Because you're not strictly a woman
until you've had kids. I mean, you're a sexual object and you probably shouldn't have any authority over men and you're obviously incapable of reading maps – but you've not undertaken the most important job a woman will ever do, so clearly you're not quite a
woman yet.
And so, in some dark corner of my
subconscious, I'm avoiding it. Because who the fuck would want to be
a woman? What have they ever done?
There are one hundred and seventy-one
names on the Bank of England's list of people who have been suggested
to go on our bank notes. Twenty-four of them are women: for every
one woman on the list, there are about six men.

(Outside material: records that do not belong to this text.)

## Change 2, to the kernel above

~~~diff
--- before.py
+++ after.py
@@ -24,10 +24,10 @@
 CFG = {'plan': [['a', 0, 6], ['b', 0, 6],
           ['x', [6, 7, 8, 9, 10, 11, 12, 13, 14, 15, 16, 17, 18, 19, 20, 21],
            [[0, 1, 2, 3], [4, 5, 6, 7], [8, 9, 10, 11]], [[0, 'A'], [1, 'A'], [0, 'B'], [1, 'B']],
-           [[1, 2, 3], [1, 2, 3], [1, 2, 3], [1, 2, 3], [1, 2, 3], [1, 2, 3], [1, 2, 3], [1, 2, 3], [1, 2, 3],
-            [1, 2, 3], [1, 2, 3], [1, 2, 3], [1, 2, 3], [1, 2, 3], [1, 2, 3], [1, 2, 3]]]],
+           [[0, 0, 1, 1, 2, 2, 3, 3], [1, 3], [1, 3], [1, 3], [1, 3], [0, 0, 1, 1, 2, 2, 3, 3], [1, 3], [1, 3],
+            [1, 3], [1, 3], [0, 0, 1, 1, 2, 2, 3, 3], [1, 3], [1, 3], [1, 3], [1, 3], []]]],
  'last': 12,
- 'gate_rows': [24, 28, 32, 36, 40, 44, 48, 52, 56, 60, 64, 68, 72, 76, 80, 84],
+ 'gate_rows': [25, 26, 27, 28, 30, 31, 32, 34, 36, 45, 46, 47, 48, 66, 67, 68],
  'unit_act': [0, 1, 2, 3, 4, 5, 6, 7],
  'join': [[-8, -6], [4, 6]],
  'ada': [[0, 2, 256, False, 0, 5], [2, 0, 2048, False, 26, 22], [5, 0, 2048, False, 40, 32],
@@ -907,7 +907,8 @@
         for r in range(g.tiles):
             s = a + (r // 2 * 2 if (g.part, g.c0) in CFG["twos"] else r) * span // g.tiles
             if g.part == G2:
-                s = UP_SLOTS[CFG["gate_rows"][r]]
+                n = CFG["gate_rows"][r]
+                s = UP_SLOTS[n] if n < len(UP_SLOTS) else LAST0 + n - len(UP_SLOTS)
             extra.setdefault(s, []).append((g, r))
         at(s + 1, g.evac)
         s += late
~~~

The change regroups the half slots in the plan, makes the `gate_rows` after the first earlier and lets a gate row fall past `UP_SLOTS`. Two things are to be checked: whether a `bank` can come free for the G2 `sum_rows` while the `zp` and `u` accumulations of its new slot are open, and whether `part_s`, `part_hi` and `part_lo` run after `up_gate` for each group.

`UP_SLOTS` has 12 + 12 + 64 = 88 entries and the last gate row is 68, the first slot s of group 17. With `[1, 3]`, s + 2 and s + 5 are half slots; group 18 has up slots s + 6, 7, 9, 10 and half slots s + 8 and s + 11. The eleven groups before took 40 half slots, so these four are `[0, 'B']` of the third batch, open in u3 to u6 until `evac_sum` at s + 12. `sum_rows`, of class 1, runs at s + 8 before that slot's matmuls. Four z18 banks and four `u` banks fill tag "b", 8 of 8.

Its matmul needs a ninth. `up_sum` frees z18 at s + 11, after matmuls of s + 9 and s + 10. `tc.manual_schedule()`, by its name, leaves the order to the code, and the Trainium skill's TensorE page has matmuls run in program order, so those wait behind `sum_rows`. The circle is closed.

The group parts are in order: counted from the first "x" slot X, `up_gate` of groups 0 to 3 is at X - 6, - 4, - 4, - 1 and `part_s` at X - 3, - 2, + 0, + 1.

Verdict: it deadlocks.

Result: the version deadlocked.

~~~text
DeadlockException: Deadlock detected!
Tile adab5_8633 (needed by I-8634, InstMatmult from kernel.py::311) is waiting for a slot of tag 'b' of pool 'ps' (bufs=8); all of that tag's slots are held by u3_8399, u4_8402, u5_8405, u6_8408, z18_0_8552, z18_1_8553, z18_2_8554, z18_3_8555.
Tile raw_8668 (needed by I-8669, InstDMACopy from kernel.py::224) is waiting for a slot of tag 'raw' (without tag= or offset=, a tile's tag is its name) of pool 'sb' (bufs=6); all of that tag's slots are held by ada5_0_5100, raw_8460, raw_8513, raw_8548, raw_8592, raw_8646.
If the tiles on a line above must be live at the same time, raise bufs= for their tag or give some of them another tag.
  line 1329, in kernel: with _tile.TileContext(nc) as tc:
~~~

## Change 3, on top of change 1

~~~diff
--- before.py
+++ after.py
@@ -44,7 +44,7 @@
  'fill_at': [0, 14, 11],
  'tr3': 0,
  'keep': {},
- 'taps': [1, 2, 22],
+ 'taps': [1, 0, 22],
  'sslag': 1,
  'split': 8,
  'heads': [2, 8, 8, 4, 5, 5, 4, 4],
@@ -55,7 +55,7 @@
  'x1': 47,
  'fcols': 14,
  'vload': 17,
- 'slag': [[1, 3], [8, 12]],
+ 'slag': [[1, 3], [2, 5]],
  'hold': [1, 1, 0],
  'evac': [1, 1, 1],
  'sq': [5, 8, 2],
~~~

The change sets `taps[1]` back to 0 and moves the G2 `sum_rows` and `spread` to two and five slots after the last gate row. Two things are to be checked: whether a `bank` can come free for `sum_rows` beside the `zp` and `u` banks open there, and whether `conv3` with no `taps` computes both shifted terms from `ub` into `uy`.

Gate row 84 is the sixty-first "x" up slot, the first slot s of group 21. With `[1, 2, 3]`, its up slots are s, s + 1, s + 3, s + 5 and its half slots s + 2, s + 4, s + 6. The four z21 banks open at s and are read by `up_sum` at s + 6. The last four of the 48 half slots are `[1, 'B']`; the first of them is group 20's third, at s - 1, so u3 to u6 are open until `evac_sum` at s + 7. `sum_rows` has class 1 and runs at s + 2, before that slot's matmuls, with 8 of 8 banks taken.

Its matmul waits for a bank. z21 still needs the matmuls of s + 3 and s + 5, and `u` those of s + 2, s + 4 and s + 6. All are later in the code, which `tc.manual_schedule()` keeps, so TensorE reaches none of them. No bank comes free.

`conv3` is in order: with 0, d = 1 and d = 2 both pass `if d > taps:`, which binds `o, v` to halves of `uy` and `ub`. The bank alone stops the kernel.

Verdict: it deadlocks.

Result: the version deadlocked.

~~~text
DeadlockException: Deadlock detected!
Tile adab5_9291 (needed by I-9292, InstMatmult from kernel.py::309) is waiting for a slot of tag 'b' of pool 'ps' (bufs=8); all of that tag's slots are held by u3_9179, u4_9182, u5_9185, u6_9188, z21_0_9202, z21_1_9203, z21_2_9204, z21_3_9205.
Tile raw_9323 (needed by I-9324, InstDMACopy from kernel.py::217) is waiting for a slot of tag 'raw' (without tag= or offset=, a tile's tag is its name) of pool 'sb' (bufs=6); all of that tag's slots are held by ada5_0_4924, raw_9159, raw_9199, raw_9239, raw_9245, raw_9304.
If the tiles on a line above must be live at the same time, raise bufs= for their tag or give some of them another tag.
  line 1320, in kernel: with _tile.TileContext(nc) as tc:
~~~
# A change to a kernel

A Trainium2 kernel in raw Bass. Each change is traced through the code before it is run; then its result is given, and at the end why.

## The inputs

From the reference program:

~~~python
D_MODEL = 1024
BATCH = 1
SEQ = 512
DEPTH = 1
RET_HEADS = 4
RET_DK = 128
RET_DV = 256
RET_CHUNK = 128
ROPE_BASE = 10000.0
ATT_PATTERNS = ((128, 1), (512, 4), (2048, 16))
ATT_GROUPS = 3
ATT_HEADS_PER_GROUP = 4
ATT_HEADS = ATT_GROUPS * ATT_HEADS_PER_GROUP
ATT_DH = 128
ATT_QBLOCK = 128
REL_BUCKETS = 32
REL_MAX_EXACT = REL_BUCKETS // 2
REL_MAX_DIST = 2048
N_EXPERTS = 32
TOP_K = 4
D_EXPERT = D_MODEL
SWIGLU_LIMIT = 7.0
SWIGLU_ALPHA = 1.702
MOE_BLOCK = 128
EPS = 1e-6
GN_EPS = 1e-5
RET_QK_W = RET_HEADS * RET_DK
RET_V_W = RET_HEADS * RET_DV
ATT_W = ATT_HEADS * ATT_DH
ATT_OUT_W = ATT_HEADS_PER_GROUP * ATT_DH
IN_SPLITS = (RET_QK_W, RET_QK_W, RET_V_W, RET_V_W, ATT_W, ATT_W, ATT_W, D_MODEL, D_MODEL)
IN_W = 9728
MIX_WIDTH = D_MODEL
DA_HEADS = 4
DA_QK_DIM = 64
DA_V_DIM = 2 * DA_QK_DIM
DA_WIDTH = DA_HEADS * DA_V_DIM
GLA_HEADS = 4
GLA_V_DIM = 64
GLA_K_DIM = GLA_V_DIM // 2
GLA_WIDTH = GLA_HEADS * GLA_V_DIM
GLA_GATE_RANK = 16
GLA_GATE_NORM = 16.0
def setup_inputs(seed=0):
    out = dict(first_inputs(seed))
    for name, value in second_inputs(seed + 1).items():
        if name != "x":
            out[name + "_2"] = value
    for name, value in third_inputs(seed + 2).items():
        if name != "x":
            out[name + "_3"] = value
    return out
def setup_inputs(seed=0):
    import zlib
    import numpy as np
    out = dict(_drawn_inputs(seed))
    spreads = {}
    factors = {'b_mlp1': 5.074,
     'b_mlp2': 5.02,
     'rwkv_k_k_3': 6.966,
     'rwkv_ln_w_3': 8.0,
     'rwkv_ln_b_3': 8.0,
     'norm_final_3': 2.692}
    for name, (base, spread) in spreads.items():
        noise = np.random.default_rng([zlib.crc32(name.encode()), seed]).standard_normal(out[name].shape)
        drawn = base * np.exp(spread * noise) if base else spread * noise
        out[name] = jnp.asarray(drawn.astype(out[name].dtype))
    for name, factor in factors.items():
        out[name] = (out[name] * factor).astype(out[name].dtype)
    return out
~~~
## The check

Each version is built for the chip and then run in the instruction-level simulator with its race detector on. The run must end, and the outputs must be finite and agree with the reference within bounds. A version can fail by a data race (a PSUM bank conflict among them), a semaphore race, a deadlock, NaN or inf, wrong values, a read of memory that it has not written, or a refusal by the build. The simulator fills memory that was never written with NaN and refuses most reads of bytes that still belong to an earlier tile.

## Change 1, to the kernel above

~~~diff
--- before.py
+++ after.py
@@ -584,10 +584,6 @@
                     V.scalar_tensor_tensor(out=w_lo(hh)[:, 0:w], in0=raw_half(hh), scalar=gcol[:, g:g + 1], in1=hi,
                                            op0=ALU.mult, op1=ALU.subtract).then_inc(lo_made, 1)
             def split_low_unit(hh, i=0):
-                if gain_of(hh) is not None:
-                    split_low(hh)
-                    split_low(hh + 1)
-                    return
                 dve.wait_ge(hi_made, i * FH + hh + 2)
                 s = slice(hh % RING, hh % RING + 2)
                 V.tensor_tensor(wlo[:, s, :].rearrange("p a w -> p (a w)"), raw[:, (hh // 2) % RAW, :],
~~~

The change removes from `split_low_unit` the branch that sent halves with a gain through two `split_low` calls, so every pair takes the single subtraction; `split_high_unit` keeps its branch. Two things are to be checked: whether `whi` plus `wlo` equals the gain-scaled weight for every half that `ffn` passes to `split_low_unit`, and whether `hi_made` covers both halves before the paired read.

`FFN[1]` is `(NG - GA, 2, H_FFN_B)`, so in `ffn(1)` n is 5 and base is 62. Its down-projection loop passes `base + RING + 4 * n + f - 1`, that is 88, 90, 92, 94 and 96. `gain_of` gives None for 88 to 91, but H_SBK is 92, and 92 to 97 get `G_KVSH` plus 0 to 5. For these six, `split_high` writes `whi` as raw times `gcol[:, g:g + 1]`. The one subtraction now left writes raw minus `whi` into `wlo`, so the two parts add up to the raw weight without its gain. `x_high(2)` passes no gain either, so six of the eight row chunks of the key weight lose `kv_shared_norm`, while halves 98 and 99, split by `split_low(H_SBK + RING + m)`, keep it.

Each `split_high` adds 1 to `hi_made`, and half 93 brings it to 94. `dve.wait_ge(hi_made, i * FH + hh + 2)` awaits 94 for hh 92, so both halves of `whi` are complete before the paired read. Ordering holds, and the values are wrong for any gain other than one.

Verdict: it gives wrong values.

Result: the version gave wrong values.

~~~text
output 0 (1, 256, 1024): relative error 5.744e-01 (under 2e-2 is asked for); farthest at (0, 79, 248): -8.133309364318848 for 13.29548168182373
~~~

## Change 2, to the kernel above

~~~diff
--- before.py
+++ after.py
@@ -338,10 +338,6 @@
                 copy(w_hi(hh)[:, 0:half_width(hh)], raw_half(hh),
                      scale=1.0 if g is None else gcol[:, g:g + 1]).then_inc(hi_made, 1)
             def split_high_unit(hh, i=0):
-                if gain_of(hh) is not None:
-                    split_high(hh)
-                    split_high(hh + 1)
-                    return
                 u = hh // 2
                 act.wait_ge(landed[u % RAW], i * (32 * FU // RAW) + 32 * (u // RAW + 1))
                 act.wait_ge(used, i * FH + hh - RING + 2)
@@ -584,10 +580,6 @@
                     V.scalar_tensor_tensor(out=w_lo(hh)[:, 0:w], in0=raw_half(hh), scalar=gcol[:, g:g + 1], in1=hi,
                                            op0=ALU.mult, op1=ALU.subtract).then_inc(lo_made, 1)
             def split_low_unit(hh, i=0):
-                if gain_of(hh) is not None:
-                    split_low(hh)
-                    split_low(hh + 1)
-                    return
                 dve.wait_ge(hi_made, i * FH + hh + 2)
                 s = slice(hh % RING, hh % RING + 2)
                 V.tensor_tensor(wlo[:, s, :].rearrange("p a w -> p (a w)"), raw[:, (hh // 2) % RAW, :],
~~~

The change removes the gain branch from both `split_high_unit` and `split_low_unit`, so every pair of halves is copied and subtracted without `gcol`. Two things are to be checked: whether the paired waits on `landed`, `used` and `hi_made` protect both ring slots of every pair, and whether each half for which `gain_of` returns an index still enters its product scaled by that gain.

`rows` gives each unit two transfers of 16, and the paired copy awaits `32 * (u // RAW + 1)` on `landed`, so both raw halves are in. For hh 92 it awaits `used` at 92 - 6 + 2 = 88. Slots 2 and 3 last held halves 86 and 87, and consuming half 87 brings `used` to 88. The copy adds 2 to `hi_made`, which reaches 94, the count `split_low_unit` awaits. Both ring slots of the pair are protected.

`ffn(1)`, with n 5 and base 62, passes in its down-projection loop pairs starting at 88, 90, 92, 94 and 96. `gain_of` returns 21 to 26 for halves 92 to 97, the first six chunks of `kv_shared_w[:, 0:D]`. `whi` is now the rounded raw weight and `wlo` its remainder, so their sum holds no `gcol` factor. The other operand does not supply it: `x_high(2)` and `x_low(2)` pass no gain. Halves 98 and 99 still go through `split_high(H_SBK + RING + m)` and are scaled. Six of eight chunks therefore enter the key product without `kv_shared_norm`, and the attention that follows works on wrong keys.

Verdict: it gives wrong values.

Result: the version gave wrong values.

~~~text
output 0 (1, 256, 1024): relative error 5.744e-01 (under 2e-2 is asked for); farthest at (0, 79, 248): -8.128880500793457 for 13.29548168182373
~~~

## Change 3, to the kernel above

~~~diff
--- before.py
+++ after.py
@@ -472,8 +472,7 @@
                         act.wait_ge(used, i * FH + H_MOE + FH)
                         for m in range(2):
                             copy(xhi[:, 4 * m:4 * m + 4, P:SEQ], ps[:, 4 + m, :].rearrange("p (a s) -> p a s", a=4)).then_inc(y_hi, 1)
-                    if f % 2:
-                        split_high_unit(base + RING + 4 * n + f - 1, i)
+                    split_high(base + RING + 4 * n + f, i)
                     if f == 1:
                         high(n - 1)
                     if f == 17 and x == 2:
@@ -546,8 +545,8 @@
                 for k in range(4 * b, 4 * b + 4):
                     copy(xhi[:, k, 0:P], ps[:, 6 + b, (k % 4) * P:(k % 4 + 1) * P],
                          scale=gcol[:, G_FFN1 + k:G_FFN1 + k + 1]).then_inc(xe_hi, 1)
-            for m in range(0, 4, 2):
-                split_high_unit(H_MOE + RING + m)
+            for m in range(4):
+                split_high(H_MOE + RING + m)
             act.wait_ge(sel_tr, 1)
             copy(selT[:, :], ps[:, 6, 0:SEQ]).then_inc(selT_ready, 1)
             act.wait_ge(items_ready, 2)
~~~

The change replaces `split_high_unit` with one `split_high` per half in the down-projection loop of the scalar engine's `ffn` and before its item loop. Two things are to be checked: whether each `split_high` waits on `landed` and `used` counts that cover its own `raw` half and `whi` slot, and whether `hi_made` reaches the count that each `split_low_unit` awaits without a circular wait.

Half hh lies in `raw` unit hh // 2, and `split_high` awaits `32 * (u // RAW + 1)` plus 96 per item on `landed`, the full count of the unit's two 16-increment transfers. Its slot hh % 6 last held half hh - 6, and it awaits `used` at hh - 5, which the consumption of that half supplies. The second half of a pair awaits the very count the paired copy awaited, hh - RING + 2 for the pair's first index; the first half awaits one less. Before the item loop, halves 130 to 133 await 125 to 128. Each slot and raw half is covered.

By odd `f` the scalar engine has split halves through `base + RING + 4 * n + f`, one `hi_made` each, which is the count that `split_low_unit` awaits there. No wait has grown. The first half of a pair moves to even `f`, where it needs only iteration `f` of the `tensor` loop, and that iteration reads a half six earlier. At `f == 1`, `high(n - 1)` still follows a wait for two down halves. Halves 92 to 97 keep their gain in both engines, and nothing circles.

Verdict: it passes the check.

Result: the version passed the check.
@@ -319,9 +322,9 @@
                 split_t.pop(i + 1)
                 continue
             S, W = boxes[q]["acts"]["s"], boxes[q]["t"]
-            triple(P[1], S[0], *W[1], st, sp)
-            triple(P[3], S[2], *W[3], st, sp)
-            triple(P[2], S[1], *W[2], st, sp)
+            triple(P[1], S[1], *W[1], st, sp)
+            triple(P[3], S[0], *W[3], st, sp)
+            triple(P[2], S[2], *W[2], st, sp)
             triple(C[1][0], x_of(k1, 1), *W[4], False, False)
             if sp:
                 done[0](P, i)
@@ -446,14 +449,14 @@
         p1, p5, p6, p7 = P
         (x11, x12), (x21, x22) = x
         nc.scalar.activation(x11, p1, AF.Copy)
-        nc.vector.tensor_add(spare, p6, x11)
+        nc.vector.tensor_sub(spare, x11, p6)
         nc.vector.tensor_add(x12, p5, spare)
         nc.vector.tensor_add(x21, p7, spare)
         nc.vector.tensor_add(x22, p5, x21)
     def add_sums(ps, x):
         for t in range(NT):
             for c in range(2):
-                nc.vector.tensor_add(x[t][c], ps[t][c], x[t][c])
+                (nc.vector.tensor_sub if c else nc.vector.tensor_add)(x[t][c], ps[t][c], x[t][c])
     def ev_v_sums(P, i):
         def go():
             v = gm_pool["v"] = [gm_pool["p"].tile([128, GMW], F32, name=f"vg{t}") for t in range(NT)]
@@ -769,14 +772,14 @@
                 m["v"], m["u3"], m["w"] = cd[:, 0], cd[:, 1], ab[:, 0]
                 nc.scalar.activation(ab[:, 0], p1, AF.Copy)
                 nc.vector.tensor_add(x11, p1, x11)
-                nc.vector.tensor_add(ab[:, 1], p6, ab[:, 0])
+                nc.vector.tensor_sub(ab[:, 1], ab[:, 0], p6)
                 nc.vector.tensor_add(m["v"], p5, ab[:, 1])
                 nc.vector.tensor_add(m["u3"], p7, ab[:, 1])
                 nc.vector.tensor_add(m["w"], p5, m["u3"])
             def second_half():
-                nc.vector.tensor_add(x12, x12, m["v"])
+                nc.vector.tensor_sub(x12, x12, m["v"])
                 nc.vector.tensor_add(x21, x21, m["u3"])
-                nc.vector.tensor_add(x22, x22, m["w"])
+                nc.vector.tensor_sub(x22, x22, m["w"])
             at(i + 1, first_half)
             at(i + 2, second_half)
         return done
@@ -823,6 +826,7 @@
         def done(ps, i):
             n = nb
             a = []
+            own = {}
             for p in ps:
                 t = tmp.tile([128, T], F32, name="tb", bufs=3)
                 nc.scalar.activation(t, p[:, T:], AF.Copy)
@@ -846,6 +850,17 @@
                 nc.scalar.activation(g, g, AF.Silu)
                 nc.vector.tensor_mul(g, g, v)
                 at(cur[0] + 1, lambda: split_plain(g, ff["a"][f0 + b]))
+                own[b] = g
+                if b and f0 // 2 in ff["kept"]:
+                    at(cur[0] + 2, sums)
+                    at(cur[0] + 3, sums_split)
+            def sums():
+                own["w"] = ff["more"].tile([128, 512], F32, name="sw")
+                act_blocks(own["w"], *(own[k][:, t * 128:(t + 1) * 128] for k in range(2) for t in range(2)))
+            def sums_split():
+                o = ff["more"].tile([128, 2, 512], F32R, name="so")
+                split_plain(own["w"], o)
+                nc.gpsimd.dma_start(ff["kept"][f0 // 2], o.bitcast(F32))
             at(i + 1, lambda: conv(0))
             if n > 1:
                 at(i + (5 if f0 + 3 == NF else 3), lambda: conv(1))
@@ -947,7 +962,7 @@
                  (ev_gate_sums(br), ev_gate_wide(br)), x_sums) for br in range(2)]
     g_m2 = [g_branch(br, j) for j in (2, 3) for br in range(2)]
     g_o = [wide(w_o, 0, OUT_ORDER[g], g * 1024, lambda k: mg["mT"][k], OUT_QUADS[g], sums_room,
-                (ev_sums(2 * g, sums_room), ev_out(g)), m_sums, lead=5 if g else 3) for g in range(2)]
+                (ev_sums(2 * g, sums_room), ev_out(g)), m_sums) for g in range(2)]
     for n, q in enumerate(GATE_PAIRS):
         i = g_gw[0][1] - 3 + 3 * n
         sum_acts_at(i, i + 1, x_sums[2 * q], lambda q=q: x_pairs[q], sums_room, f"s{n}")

Sixteen of the
people on the list have been used on a bank note: two were women.
Statistically, it's quite possible the Bank of England just stick a
pin in this list to choose who's next. Sadly, I don't think that's what
happens. But please, could we add some more to the list, and
increase the statistical likelihood of the next tenner featuring
Claudia Jones or Elizabeth Garrett Anderson or Anna Atkins or Edith Cavell or Marian Evans or Ada Lovelace? Because I don't want my
nieces to grow up scared of fading away.
The email address is enquiries@bankofengland.co.uk. Thanks.
(Update: the hashtag #WomenOnBankNotes has more great suggestions)
(Update: the hashtag #WomenOnBankNotes has more great suggestions)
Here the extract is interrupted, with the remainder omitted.